* **EXERCISE**: Look below for the lines from the one with "Parts of the forecast" to the one with "- three gaps", and copy exactly those lines, both ends included.

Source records
Content starts
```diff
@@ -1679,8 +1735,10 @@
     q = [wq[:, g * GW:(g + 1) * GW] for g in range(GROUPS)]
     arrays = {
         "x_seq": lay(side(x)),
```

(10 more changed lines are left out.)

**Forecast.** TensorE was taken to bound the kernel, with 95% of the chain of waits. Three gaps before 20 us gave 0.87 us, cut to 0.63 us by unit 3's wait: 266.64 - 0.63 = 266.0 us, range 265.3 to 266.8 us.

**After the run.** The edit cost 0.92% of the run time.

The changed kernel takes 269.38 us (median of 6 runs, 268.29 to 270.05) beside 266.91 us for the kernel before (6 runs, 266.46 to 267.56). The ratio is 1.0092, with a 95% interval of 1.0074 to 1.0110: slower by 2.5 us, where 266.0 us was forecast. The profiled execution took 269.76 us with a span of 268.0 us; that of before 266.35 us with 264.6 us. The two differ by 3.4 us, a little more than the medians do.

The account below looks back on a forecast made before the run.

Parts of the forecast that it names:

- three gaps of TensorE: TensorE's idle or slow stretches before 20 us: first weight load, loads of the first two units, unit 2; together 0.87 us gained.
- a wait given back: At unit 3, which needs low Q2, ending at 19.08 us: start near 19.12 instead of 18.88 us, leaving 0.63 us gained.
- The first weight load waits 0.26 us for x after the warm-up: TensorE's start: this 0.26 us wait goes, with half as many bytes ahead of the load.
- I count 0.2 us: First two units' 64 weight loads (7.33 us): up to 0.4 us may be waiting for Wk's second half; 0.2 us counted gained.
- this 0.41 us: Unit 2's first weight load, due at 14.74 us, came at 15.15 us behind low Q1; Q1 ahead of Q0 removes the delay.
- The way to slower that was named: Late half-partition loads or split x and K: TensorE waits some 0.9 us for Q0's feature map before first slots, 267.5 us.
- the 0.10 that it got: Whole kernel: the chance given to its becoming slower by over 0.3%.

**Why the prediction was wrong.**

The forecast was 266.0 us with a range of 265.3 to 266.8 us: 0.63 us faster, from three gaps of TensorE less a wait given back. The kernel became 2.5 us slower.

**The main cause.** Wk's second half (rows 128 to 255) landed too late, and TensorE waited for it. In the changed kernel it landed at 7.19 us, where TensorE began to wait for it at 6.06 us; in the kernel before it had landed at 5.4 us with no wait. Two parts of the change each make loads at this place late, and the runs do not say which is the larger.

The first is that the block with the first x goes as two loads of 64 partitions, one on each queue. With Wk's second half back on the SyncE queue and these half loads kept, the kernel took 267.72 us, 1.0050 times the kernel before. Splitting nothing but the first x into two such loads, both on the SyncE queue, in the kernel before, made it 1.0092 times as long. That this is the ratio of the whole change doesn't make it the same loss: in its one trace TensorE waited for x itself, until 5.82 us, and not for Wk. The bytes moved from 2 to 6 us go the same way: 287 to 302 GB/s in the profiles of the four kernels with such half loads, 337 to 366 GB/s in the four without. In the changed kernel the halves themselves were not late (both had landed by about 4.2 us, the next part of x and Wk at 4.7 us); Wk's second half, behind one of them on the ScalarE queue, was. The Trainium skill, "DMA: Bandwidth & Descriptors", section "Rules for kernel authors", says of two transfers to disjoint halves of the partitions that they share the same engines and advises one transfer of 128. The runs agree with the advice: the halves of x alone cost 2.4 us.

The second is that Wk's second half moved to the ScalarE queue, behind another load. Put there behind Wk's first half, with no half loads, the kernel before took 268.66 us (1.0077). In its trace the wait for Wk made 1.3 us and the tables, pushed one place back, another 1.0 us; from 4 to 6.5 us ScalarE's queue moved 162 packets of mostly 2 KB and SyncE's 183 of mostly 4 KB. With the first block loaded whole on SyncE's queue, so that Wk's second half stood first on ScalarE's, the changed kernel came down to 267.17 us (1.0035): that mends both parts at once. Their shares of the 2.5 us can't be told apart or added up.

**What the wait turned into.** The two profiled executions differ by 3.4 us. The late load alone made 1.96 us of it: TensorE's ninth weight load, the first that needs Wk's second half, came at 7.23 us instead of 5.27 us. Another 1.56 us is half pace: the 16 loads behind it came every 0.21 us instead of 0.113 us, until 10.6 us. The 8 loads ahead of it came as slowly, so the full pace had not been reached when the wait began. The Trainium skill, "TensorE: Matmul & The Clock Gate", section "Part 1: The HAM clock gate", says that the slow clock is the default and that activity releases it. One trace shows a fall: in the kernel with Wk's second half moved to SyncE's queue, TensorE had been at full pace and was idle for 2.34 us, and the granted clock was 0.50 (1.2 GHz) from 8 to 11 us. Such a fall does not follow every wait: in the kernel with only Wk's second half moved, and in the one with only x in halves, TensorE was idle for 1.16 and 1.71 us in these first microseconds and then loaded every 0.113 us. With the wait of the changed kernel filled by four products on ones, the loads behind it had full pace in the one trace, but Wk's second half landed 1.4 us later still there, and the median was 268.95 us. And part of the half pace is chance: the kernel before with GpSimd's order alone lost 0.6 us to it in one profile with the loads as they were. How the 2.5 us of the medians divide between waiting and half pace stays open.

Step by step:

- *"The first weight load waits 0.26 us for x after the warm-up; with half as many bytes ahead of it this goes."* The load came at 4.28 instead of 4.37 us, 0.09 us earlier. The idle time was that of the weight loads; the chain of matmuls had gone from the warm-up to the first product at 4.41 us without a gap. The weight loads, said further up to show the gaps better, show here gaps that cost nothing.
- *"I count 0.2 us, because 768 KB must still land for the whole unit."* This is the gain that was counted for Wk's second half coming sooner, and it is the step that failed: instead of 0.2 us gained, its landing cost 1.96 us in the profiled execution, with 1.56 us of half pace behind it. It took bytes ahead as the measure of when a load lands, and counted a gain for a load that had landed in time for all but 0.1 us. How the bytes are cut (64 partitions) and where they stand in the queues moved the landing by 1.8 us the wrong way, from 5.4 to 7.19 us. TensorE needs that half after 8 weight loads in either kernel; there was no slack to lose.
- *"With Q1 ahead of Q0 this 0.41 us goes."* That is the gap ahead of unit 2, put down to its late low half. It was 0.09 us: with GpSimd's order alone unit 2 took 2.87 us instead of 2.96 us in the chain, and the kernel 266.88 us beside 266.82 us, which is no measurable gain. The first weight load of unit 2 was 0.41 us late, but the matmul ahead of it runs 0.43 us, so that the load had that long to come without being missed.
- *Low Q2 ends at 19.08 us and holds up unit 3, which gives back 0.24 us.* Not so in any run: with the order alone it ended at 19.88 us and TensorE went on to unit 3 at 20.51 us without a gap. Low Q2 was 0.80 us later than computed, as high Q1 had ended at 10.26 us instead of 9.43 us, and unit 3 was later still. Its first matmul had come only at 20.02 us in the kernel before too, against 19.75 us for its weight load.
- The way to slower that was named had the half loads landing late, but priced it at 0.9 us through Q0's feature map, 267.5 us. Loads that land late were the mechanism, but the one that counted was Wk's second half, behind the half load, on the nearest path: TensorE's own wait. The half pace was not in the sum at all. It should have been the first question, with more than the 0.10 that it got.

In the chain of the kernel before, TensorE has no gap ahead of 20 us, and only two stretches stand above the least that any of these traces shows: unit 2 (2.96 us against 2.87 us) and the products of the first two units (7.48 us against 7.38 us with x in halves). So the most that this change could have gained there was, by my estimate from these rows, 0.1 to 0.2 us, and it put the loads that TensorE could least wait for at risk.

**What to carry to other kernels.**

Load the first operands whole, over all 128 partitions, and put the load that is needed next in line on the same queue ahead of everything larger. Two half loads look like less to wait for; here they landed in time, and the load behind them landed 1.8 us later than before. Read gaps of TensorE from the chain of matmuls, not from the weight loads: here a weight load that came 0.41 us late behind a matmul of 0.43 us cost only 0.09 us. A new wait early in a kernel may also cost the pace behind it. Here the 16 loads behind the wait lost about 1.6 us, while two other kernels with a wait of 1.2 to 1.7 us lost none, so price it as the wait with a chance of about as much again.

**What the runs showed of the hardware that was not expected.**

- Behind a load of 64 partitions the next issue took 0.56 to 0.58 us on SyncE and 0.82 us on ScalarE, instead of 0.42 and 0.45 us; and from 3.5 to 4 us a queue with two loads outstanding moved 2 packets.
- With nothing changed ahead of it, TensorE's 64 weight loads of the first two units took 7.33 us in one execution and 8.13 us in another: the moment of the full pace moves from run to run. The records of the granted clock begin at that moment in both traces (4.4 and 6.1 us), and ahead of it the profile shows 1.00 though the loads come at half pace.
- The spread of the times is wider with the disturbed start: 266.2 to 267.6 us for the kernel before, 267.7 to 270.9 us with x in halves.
Content ends
Content starts
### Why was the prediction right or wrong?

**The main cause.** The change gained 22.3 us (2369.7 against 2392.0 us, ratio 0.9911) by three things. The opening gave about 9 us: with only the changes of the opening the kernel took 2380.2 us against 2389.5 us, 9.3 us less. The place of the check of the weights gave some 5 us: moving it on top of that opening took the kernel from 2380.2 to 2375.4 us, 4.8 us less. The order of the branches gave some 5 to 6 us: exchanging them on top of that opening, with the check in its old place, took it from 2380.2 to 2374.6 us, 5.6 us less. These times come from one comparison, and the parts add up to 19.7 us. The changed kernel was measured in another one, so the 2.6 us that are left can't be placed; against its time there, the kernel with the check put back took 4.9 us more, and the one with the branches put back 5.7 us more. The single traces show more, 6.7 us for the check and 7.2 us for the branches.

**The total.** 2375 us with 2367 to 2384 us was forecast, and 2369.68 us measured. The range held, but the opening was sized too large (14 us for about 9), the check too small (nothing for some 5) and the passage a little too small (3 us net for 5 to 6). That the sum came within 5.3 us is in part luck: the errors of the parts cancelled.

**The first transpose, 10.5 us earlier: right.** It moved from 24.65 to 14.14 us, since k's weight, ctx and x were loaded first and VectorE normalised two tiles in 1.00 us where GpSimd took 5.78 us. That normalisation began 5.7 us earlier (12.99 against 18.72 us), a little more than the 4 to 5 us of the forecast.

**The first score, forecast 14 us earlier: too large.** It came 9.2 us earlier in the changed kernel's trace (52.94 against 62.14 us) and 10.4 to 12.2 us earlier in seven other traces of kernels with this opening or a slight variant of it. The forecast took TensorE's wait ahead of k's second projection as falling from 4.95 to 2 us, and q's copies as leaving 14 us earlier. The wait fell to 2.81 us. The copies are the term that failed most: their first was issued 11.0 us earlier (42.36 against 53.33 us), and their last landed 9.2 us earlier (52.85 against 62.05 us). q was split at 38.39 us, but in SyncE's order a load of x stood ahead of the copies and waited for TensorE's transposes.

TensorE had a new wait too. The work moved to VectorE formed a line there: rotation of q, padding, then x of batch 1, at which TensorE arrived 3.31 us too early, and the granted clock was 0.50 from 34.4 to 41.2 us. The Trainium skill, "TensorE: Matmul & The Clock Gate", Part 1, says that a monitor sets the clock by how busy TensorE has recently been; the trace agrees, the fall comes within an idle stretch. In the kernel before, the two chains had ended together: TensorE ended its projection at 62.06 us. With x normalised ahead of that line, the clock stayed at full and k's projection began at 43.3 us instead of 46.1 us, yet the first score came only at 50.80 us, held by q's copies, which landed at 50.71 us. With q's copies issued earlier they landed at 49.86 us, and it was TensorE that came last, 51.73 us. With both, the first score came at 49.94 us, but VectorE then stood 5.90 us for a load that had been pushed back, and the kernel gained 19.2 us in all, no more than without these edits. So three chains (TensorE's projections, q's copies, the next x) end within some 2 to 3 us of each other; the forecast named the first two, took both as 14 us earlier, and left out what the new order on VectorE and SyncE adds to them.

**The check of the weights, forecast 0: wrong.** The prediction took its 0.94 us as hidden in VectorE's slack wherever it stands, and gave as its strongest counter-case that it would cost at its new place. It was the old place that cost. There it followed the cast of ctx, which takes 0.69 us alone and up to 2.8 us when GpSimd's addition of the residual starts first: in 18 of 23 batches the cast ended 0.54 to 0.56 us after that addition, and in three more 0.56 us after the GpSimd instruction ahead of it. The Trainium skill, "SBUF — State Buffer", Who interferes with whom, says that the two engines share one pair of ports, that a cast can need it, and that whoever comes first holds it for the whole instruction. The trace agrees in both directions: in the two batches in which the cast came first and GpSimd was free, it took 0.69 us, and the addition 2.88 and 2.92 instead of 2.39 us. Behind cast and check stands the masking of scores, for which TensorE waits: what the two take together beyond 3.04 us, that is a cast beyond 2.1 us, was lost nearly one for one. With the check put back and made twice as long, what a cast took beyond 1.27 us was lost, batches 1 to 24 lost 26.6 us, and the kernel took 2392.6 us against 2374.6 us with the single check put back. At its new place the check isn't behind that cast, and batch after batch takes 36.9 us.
Content ends
* **EXERCISE OUTPUT**:
Parts of the forecast that it names:

- three gaps of TensorE: TensorE's idle or slow stretches before 20 us: first weight load, loads of the first two units, unit 2; together 0.87 us gained.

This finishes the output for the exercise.